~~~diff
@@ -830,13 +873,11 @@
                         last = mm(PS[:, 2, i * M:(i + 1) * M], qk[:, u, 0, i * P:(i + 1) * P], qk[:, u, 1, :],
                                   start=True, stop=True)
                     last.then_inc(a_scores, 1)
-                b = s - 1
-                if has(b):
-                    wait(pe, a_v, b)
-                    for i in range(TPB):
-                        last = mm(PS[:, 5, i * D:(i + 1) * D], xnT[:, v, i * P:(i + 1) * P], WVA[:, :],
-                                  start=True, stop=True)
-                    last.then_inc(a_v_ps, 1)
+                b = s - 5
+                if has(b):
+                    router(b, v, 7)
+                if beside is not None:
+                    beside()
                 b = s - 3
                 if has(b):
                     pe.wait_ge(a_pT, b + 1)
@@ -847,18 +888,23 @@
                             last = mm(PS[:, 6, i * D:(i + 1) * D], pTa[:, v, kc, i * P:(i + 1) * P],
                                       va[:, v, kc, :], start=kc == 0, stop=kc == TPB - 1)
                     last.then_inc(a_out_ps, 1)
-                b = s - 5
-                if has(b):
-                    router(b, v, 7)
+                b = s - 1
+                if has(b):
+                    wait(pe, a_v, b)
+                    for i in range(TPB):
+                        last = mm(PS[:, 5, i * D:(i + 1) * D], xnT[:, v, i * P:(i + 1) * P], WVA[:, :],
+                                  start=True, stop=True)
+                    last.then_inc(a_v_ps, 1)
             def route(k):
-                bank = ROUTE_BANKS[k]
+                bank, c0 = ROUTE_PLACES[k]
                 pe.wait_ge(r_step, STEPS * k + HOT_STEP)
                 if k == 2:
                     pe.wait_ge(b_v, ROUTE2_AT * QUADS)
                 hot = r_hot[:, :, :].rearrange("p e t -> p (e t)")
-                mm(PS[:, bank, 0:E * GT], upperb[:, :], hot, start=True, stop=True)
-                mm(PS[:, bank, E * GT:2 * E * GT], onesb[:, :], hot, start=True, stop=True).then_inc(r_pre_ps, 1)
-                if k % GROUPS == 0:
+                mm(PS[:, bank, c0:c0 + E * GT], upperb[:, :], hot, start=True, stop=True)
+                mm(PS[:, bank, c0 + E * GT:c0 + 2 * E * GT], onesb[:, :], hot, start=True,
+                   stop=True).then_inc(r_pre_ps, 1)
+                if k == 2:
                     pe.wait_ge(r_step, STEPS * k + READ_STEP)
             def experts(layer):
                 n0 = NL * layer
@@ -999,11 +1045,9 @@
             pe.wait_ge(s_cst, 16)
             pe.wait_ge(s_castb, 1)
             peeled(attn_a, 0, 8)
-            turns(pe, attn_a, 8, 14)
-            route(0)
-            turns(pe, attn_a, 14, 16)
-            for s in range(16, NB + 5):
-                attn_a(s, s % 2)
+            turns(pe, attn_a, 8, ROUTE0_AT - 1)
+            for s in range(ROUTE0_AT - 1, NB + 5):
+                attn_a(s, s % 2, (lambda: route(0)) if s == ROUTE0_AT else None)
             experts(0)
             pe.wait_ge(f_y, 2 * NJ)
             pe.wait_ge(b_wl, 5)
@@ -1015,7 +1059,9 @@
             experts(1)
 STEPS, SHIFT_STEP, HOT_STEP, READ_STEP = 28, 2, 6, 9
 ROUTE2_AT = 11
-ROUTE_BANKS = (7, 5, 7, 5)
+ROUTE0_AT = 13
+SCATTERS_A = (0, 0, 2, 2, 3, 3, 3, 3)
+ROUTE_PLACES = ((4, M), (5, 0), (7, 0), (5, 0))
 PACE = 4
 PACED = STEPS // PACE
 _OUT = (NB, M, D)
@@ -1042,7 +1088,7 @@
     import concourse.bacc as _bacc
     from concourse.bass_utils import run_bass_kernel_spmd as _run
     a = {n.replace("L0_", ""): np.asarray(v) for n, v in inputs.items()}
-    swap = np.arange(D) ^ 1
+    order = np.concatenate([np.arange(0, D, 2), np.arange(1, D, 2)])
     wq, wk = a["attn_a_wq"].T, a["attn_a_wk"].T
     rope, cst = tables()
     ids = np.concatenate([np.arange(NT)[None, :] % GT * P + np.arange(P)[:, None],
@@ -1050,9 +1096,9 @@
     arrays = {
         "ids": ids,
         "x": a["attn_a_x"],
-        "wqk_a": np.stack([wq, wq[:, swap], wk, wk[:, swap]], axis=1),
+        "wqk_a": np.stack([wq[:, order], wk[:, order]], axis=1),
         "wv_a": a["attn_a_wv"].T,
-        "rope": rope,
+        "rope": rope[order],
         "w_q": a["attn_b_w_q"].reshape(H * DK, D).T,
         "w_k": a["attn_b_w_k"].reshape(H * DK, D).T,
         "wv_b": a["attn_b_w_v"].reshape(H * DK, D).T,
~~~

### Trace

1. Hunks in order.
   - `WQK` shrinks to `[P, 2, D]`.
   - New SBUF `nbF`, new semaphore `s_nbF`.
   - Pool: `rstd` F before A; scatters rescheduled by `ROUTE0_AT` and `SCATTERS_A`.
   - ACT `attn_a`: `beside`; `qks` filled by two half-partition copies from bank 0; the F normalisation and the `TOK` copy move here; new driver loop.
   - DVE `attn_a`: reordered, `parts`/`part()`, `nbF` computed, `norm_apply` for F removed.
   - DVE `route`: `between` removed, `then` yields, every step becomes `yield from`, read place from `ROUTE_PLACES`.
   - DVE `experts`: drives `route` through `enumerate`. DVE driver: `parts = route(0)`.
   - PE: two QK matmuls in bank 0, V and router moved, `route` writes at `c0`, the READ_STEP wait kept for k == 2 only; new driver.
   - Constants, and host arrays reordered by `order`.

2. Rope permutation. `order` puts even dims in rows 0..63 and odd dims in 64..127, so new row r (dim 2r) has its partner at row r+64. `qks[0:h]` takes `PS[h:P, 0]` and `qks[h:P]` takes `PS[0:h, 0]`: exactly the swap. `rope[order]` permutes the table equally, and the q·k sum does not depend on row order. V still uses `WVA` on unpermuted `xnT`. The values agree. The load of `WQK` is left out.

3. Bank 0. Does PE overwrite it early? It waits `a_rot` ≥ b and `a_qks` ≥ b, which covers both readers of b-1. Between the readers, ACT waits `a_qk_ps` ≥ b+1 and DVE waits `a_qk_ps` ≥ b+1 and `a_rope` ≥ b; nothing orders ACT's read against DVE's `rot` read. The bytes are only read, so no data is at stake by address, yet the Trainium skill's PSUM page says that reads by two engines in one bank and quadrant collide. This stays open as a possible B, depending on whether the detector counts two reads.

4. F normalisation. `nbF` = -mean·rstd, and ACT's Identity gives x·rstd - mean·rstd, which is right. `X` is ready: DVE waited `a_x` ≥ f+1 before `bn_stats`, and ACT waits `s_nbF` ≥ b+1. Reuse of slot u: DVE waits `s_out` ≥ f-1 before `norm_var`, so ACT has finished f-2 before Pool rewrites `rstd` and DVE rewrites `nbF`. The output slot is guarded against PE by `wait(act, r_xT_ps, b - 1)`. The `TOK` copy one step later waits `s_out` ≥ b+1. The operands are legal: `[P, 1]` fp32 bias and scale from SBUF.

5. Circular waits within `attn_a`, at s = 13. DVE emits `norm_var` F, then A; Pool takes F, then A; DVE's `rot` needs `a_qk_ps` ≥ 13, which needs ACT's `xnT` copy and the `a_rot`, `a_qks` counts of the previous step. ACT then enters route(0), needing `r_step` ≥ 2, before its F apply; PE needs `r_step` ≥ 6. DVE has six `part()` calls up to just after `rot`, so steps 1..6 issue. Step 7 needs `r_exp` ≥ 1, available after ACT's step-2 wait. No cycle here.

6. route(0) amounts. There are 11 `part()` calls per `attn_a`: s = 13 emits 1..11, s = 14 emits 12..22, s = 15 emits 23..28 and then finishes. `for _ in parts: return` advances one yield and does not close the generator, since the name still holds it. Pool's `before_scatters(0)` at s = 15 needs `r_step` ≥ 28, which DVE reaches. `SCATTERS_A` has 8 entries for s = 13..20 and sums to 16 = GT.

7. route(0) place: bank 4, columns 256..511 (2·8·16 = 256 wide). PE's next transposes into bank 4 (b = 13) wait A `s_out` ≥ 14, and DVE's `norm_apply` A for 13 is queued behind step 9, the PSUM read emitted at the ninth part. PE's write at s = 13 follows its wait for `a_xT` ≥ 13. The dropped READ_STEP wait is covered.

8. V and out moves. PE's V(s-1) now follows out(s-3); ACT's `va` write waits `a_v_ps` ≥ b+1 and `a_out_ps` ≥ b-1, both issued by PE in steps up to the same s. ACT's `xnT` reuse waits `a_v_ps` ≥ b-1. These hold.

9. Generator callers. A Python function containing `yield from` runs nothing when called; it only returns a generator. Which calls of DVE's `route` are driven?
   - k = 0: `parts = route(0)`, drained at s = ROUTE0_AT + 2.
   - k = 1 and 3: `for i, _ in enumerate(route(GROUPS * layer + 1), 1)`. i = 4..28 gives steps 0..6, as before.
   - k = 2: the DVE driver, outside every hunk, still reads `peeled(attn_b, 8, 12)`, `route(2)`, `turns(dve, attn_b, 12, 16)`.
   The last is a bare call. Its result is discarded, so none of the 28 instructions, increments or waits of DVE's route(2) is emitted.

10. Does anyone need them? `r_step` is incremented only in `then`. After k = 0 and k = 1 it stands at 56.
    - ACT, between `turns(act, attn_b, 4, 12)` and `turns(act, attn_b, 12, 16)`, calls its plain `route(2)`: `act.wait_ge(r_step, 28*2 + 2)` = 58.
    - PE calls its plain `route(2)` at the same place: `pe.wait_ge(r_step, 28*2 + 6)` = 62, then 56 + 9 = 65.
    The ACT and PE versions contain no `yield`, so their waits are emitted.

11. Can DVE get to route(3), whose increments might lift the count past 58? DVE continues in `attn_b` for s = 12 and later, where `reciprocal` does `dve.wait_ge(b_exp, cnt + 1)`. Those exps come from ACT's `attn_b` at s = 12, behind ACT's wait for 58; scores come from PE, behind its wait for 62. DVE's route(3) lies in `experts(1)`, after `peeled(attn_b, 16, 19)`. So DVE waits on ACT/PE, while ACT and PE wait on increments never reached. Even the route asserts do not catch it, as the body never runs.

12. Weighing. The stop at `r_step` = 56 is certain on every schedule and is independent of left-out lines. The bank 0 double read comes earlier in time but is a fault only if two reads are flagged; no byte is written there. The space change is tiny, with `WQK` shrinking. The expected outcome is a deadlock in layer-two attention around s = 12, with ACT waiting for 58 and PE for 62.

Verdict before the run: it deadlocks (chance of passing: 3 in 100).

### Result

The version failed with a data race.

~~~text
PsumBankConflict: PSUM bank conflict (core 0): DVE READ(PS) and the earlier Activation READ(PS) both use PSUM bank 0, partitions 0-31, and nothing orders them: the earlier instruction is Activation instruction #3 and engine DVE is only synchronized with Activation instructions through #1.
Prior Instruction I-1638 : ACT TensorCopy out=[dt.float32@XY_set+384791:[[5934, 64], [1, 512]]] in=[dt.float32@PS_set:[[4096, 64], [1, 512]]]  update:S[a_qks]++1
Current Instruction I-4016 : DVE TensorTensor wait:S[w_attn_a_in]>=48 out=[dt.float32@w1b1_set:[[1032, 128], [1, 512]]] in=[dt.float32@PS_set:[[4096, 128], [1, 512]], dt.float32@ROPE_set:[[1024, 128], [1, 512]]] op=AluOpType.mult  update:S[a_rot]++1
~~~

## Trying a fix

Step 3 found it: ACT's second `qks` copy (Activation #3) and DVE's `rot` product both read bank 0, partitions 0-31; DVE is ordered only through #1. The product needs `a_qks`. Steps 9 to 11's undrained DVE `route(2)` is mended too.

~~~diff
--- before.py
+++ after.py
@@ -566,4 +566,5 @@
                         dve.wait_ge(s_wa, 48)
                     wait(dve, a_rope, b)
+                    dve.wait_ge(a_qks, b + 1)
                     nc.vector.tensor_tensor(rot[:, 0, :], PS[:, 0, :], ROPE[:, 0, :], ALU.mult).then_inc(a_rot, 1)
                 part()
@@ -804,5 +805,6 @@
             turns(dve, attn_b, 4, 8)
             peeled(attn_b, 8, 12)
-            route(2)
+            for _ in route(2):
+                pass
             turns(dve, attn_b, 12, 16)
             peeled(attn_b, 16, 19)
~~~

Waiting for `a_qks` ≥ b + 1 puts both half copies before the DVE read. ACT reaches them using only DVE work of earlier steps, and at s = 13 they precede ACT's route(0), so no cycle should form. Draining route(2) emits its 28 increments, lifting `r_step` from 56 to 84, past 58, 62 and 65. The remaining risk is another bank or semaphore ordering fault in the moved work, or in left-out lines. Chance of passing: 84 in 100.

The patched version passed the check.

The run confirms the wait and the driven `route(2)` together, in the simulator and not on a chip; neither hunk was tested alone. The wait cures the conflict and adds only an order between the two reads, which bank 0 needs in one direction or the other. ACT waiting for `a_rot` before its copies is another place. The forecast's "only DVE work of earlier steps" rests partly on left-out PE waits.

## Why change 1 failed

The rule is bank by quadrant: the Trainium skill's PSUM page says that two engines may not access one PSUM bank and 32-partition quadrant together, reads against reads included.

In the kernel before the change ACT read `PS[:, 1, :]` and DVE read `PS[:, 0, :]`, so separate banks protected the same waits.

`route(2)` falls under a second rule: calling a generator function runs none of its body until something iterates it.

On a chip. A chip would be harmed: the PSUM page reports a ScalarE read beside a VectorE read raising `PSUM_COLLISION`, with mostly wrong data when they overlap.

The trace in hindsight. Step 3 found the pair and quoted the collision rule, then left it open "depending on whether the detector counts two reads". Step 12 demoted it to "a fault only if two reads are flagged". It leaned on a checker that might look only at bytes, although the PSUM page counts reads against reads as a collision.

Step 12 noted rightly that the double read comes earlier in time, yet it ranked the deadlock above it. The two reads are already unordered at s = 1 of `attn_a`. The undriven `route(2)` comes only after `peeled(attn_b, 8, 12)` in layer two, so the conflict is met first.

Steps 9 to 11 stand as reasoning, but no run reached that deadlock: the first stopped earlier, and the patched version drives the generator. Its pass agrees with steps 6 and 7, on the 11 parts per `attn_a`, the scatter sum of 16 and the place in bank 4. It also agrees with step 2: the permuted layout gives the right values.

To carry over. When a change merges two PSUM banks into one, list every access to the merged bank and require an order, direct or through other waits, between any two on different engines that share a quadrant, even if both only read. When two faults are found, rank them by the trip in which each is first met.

====

Directions - With "update" as the string to find, copy every line of the records that holds it.

Response to this exercise -
Prior Instruction I-1638 : ACT TensorCopy out=[dt.float32@XY_set+384791:[[5934, 64], [1, 512]]] in=[dt.float32@PS_set:[[4096, 64], [1, 512]]]  update:S[a_qks]++1
Current Instruction I-4016 : DVE TensorTensor wait:S[w_attn_a_in]>=48 out=[dt.float32@w1b1_set:[[1032, 128], [1, 512]]] in=[dt.float32@PS_set:[[4096, 128], [1, 512]], dt.float32@ROPE_set:[[1024, 128], [1, 512]]] op=AluOpType.mult  update:S[a_rot]++1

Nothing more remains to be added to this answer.